**Exercise prompt**
How many lines in the records below contain the string "releaser"? Answer with the number alone.

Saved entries
++++++++++++++++++++

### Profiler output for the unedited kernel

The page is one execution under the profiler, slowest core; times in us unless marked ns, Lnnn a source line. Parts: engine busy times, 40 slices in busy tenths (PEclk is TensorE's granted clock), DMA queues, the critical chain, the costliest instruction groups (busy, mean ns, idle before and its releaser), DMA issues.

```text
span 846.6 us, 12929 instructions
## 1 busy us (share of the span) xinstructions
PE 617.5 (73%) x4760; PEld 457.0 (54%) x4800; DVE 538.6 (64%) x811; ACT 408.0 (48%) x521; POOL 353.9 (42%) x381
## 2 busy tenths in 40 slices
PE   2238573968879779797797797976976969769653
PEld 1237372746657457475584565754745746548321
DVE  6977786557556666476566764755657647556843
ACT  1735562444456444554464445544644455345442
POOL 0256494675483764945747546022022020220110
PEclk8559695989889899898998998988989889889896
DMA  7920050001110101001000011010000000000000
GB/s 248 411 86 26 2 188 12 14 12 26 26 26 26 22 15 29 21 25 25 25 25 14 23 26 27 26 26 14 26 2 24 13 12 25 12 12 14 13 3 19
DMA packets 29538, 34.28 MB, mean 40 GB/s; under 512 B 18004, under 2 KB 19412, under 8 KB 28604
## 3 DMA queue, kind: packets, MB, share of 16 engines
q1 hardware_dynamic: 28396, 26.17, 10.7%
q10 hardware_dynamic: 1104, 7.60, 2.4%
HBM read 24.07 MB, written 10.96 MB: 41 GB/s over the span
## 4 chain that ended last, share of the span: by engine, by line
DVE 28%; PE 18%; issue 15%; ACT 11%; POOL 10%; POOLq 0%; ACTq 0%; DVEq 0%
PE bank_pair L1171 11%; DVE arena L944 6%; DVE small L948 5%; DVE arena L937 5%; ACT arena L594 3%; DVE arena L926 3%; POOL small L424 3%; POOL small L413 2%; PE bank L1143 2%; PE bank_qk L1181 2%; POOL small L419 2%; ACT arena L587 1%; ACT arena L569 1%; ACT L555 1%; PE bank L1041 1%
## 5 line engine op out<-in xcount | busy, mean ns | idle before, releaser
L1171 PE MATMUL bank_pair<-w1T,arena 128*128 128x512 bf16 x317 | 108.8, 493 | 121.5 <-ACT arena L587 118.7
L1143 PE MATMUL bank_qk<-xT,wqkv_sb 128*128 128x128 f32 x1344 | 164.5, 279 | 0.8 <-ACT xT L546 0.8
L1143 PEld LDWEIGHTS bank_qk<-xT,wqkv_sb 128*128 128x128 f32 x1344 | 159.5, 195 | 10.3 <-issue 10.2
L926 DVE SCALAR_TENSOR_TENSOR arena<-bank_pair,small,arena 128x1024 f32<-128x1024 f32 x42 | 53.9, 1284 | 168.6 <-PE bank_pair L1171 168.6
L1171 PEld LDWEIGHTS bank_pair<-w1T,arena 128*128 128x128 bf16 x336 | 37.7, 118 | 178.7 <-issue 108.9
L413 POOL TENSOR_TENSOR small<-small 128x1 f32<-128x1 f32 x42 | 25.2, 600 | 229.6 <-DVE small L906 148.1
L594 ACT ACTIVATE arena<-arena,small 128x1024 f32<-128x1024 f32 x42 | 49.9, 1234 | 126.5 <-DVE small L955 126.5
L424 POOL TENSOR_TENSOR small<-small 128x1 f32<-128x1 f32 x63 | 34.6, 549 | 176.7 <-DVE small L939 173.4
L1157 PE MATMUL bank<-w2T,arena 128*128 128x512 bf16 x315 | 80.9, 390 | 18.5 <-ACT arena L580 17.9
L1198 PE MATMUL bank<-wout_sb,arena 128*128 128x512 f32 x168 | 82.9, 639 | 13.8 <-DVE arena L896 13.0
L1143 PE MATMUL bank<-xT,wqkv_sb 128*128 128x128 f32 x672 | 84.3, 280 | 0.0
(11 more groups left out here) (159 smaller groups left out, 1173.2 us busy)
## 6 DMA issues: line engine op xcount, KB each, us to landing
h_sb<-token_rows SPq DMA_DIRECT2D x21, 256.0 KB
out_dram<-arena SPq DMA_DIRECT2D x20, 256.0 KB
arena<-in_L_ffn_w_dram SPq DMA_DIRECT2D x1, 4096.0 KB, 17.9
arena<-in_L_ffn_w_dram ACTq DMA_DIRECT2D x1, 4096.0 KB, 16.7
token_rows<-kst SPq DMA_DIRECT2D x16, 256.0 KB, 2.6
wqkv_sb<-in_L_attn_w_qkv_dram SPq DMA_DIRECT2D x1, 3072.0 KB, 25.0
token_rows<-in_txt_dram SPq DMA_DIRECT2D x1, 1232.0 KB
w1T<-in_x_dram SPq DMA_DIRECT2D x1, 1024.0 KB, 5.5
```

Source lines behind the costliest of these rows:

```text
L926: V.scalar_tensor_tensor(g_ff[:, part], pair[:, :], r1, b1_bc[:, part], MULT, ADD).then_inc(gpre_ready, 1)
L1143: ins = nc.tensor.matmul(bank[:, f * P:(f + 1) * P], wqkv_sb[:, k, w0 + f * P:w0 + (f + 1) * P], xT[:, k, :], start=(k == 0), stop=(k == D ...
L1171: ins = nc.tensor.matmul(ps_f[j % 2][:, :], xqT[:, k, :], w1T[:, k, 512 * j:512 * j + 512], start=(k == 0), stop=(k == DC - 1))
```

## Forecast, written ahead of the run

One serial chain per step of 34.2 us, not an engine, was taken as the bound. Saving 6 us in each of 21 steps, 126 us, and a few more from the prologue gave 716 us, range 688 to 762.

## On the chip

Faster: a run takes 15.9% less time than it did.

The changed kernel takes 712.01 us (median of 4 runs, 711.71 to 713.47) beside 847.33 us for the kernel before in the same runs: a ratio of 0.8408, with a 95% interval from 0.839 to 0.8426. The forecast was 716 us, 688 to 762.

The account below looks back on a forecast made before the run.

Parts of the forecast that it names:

++++++++++++++++++++

**Answer space**
2